I studied all kinds of neutrinos produced by the nuclear fusion reactions occurring in the core of the Sun with the BOREXINO experiment. This has been extremely important to understand how a star shines. I now work on the Pacific Ocean Neutrino Experiment (P-ONE), a neutrino telescope for extragalactic ultrahigh-energy neutrinos. With P-ONE, I will study active galactic nuclei, blazers, and many other astrophysical systems in the most extreme energy and gravitational conditions. I am also exploring how a future planetary network of neutrino telescopes will lead us to ground-breaking discoveries in multi-messenger astronomy.

Neutrinos are important not only for understanding our Universe but also for uncovering the elementary laws of particle physics. During the last century, they led us to the discovery of the weak force and the postulation of modern quantum field theory. Nowadays, the observation that they are not massless particles provides the most compelling evidence that our standard model is incomplete. The mass of the neutrino can be explained assuming the existence of a new particle, the  “sterile” neutrino. The discovery of sterile neutrinos had been the goal of one of my past projects, the SOX short-baseline neutrino oscillation experiment.

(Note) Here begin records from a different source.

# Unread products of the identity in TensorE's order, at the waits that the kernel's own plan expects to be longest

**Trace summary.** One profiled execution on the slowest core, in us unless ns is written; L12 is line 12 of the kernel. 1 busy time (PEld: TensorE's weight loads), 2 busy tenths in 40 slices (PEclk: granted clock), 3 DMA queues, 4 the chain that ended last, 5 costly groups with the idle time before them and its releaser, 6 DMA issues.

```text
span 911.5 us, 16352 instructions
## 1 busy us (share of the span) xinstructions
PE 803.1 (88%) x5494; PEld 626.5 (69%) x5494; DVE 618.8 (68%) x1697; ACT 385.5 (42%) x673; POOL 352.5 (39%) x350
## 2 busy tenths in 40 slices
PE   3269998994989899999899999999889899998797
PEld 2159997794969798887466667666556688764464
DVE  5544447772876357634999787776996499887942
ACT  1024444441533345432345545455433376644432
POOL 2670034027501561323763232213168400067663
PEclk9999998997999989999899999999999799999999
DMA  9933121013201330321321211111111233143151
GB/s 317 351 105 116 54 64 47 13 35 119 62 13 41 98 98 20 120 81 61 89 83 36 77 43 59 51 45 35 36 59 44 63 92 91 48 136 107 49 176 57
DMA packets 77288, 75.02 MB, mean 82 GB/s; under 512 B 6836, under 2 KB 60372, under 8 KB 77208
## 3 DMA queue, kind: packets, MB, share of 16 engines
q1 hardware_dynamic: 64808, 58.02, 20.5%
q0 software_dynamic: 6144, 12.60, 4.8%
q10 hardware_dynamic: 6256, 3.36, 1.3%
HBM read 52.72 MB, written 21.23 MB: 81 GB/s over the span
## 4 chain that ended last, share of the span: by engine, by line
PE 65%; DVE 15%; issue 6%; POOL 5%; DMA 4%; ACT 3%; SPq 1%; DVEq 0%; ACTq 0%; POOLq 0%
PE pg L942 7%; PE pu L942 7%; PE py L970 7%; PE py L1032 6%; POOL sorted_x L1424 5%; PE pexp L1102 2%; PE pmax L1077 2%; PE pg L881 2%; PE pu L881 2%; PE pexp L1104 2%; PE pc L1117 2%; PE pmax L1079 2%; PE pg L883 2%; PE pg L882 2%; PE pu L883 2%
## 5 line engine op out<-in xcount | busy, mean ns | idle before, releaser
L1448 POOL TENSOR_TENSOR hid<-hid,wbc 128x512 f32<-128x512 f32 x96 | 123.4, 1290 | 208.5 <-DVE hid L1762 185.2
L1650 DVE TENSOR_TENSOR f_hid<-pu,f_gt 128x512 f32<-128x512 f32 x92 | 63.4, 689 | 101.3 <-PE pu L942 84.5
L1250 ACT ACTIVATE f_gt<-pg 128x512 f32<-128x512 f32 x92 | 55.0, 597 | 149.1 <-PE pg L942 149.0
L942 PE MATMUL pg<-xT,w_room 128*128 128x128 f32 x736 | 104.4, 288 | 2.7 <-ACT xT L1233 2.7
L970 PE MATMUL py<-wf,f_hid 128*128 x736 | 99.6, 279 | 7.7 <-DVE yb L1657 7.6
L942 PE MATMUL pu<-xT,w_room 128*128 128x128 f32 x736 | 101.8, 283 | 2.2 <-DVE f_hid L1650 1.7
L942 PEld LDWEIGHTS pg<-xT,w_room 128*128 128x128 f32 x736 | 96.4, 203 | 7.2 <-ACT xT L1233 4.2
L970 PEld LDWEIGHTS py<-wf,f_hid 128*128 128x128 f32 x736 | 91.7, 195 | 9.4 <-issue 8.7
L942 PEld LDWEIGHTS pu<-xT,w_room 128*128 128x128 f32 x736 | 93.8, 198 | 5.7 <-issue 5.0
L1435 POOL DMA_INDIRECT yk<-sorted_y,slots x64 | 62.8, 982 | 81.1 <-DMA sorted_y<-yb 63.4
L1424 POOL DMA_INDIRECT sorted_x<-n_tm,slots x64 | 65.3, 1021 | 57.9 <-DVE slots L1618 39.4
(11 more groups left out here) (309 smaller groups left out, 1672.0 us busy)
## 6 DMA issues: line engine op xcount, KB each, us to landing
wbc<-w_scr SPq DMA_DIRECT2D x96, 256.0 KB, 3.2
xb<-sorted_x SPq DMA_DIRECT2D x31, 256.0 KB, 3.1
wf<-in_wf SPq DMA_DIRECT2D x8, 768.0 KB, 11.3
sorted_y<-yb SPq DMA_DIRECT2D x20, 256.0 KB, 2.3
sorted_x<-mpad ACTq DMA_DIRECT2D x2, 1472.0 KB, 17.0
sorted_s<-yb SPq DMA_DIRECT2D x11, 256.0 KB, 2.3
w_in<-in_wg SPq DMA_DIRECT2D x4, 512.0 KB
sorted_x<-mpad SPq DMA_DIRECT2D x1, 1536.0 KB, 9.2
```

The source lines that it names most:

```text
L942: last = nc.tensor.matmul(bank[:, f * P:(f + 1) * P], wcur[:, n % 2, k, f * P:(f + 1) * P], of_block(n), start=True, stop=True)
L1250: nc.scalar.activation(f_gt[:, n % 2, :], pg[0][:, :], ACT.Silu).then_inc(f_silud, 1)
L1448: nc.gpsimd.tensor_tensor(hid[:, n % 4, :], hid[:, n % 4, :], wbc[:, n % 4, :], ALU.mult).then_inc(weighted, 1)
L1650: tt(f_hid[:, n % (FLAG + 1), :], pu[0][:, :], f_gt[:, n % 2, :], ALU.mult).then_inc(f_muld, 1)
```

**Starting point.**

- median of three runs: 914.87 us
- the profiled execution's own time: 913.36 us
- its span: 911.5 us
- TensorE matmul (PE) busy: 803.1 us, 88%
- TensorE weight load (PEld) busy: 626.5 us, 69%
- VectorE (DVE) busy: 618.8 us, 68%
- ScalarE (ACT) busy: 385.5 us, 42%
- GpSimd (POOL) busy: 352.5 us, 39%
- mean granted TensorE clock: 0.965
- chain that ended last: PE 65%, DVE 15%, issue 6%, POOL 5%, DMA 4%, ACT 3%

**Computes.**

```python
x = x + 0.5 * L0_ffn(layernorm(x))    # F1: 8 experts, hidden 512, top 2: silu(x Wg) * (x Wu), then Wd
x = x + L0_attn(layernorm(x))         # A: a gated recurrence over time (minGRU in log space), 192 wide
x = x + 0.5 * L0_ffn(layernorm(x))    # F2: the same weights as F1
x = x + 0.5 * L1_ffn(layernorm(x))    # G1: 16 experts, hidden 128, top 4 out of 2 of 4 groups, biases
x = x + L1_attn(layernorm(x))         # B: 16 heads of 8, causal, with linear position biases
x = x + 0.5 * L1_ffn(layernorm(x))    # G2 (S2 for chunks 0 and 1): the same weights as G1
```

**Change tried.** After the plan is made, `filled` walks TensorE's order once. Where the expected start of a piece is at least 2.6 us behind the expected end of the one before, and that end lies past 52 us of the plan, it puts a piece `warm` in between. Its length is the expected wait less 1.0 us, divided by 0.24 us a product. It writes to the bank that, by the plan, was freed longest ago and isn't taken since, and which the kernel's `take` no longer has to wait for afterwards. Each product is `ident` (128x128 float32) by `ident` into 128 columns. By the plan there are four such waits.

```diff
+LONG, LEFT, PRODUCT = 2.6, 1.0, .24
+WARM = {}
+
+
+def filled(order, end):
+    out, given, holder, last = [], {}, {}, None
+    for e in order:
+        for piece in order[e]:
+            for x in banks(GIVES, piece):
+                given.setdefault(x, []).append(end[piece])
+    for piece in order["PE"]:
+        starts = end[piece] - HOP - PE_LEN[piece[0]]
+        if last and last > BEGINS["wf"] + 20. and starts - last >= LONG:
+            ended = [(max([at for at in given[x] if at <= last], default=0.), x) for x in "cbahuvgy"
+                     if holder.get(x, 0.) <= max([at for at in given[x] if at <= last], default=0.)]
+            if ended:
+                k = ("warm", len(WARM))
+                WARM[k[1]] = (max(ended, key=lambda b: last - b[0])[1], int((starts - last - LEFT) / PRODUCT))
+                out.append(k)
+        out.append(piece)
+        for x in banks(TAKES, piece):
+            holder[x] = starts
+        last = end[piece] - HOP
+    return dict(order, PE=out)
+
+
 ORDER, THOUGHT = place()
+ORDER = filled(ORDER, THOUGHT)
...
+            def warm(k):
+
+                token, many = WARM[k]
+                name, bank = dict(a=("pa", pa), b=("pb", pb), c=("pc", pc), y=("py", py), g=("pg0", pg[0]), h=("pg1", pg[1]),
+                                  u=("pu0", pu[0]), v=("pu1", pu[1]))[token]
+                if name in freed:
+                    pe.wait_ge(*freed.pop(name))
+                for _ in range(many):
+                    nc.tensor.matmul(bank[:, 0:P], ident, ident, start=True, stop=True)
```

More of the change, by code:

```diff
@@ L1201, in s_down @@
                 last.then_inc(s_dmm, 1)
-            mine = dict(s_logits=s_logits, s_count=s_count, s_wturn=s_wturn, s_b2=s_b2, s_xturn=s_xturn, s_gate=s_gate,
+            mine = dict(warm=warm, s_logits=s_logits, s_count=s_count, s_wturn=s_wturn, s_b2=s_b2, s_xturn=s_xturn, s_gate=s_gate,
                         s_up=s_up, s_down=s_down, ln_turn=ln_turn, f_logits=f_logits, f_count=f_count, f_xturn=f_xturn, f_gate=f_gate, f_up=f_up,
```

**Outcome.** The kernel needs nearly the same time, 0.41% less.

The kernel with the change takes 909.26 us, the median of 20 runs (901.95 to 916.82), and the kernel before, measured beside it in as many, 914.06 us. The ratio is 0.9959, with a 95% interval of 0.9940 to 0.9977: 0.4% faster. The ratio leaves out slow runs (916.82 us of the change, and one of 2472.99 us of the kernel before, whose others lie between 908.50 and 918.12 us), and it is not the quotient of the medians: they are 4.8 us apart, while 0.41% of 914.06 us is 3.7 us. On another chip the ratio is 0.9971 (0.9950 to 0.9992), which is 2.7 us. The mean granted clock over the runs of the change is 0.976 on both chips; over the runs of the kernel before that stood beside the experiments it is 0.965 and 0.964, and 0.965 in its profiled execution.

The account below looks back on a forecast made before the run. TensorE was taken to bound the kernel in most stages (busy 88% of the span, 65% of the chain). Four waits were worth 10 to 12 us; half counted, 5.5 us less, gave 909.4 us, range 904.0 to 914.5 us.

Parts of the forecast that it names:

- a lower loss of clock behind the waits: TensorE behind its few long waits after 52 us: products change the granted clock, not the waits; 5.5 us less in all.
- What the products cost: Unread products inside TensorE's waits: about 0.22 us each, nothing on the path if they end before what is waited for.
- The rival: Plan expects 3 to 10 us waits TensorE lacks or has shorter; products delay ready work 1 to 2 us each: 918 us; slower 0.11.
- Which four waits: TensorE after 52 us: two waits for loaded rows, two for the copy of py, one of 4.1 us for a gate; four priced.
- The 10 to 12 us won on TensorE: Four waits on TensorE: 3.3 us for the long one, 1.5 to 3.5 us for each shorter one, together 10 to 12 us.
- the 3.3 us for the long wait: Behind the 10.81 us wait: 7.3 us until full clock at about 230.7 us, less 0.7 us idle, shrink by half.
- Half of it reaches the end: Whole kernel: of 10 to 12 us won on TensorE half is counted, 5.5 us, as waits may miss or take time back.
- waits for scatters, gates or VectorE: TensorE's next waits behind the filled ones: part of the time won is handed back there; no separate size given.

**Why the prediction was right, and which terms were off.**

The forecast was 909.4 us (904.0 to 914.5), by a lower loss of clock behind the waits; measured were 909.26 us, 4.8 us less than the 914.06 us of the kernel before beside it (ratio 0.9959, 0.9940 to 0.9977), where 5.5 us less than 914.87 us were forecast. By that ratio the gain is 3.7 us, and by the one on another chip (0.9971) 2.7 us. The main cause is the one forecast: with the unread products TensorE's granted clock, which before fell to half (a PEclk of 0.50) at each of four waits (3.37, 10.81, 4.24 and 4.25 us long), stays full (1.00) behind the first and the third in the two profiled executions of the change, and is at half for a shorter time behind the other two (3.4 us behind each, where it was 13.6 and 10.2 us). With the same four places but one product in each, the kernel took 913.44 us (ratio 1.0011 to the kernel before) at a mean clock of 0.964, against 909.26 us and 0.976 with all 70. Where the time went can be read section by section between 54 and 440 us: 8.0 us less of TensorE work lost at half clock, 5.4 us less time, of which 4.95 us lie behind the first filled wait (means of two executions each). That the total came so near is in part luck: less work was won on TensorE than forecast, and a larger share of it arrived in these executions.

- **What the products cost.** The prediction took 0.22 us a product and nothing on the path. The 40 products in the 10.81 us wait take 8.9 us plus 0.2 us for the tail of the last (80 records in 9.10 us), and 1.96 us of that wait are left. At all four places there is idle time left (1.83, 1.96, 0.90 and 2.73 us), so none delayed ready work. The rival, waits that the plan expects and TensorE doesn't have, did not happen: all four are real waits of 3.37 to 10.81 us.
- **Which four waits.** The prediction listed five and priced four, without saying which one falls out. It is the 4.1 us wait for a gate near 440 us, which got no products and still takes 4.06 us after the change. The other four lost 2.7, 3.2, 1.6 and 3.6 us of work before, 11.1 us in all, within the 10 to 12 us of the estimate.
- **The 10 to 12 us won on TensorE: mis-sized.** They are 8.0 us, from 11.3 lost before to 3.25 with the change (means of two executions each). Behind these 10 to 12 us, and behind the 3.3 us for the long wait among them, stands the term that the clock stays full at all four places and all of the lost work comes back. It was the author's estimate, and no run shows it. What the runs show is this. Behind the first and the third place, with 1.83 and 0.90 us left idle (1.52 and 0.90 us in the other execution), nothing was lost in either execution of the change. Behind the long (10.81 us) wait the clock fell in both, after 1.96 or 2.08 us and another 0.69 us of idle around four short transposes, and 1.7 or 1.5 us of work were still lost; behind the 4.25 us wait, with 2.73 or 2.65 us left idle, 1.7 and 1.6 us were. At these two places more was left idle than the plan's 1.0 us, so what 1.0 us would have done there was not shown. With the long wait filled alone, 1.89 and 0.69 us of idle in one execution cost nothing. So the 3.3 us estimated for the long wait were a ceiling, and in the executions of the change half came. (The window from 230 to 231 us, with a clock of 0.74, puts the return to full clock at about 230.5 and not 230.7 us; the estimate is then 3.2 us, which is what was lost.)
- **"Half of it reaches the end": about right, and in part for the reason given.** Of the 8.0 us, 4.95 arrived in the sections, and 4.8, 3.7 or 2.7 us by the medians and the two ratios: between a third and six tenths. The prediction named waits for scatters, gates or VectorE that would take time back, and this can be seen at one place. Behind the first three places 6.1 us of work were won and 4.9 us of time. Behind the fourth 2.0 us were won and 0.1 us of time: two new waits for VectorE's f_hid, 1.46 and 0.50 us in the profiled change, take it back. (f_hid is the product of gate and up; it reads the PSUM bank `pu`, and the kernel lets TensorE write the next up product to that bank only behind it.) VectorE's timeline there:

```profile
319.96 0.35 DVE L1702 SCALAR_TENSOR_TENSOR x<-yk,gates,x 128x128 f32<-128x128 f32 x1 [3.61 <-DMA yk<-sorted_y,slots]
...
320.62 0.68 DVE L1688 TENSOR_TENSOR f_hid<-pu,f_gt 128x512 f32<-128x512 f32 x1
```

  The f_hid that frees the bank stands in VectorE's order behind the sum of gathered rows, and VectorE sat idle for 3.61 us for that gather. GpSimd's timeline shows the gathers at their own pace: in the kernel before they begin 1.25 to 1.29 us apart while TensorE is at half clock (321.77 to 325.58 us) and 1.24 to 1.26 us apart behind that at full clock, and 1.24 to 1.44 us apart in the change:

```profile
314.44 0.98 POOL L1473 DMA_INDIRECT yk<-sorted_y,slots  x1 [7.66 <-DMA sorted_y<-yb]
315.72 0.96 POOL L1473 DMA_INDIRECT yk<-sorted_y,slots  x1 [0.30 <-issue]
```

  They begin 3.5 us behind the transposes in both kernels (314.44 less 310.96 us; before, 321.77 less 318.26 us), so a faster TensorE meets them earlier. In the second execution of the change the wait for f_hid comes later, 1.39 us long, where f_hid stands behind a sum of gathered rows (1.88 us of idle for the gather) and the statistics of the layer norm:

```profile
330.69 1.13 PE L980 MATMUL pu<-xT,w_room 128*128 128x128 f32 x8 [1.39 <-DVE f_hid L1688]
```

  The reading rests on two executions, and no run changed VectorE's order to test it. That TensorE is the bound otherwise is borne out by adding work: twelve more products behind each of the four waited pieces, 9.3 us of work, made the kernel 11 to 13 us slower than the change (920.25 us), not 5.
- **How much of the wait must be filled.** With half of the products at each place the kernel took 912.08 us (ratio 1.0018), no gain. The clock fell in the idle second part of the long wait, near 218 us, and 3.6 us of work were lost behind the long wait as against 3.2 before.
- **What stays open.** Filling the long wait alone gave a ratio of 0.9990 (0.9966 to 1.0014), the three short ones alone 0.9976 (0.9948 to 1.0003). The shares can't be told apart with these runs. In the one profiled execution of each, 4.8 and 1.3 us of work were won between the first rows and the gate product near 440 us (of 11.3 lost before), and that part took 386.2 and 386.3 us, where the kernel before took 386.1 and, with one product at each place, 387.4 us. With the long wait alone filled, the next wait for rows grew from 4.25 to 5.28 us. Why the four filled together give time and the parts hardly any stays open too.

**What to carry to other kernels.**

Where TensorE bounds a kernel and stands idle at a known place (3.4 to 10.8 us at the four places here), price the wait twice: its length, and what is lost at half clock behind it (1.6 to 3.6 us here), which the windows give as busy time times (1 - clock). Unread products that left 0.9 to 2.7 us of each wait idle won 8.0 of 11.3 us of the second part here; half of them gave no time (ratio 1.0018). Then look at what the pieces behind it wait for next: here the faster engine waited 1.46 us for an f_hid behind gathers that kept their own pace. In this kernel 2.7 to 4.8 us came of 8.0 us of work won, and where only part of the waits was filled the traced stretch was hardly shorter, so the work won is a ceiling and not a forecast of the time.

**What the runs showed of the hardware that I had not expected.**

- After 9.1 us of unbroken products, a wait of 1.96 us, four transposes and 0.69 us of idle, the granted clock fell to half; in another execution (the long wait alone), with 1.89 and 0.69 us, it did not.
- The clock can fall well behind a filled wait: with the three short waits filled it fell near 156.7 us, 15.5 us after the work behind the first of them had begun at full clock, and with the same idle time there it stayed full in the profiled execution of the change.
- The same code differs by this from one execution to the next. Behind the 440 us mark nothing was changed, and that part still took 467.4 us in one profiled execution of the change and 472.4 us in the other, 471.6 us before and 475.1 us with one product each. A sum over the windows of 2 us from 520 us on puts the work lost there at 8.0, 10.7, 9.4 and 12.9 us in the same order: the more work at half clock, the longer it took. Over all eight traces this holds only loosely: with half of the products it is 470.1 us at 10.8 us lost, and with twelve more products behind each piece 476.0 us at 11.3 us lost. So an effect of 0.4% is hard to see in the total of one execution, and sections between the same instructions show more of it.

Neutrino masses can also be explained assuming that the neutrino is its own antiparticle, i.e. a Majorana particle. This property emerges naturally in theories that explain why our Universe contains primarily matter. Neutrino masses and the matter-antimatter imbalance in our Universe could be both connected to the Majorana nature of neutrinos. I have been testing this exciting idea by searching for a nuclear transition called “neutrinoless double-beta decay”. I achieved the world-leading sensitivity to double-beta decay with the GERDA experiment. Based on this success, we founded LEGEND, a follow-up project that has very high discovery power. I am now preparing the first stage of LEGEND (LEGEND-200), which will start in 2021. I am also developing a global analysis to combine all available neutrino data and test theoretical models. This will be extremely important to postulate a theory of the neutrino masses after LEGEND has discovered the neutrinoless double-beta decay.